In his famous 2008 speech on the subject of race, Barack Obama talked about the need for Americans to work together in overcoming the country's racial wounds.

"Contrary to the claims of some of my critics, black and white, I have never been so naïve as to believe that we can get beyond our racial divisions in a single election cycle, or with a single candidacy -- particularly a candidacy as imperfect as my own. But I have asserted a firm conviction -- a conviction rooted in my faith in God and my faith in the American people -- that working together we can move beyond some of our old racial wounds, and that in fact we have no choice if we are to continue on the path of a more perfect union." But since becoming president, Obama has been hesitant in having that kind of honest conversation. The reasons are pretty obvious: the backlash from his comments about Henry Louis Gates Jr.'s arrest, America's polarized politics, the desire to win re-election in 2012.

Yet months removed from his re-election and days removed from the Zimmerman verdict, Obama on Friday dove head-first into the topic -- personally, surprisingly -- in remarks he delivered from the White House's press briefing room.

While he said that he respected the "not guilty" verdict in the Zimmerman trial, Obama stressed it was important to understand the context of the African-American community's reaction to it.

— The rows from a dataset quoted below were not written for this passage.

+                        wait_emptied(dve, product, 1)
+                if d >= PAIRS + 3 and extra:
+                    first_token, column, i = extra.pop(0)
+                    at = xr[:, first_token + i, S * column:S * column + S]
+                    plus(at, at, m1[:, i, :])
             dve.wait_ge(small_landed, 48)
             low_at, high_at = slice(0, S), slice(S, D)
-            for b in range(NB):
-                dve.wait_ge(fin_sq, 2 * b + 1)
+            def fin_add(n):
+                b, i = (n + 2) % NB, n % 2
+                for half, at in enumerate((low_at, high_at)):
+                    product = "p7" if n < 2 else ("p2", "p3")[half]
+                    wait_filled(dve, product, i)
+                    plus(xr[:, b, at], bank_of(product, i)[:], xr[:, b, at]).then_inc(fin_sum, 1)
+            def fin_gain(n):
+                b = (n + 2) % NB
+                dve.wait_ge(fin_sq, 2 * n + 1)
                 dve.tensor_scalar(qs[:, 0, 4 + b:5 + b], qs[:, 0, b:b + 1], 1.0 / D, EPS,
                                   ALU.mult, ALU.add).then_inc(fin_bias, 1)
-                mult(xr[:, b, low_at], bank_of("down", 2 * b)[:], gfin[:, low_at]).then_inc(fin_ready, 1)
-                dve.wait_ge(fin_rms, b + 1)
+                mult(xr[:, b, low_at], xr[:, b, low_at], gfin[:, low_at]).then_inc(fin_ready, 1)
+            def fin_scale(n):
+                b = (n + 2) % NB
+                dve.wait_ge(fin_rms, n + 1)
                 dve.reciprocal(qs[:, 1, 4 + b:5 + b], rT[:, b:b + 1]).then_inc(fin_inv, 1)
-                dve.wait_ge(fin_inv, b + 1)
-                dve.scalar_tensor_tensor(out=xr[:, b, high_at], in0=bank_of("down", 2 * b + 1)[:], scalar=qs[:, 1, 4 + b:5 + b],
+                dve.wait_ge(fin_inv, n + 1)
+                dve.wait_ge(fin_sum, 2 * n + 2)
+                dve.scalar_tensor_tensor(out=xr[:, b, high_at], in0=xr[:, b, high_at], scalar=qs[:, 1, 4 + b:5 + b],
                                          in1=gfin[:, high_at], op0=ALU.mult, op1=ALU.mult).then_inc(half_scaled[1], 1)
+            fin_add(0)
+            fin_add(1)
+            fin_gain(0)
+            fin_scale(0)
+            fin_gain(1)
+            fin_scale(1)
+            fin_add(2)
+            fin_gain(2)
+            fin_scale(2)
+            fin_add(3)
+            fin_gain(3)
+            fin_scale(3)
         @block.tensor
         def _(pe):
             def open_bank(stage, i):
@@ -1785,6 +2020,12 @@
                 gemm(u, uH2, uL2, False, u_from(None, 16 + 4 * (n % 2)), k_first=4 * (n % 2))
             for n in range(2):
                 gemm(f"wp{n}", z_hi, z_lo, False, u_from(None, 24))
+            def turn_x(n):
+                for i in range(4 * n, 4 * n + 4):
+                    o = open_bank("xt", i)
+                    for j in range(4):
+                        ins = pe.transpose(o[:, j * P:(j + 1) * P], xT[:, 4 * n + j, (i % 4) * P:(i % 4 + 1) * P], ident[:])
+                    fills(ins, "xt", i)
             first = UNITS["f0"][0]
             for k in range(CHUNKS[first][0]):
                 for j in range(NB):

You know, when Trayvon Martin was first shot I said that this could have been my son. Another way of saying that is Trayvon Martin could have been me 35 years ago. And when you think about why, in the African American community at least, there’s a lot of pain around what happened here, I think it’s important to recognize that the African American community is looking at this issue through a set of experiences and a history that doesn’t go away.There are very few African American men in this country who haven't had the experience of being followed when they were shopping in a department store. That includes me.  Obama wondered if the situation had been different if Trayvon Martin were white and George Zimmerman were black.And that all contributes I think to a sense that if a white male teen was involved in the same kind of scenario, that, from top to bottom, both the outcome and the aftermath might have been different. He also posed this hypothetical situation: And for those who resist that idea that we should think about something like these "stand your ground" laws, I'd just ask people to consider, if Trayvon Martin was of age and armed, could he have stood his ground on that sidewalk? The president emphasized the need to "bolster and reinforce our African-American boys." [T]his is something that Michelle and I talk a lot about. There are a lot of kids out there who need help who are getting a lot of negative reinforcement. And is there more that we can do to give them the sense that their country cares about them and values them and is willing to invest in them?  And then he called for "soul-searching" on the topic of race, as well as a recognition that progress on race relations has been made.  I don’t want us to lose sight that things are getting better. Each successive generation seems to be making progress in changing attitudes when it comes to race... [W]e should also have confidence that kids these days, I think, have more sense than we did back then, and certainly more than our parents did or our grandparents did; and that along this long, difficult journey, we’re becoming a more perfect union -- not a perfect union, but a more perfect union. "A more perfect union" -- that was the title of Obama's 2008 race speech. And it was a subject he returned to today.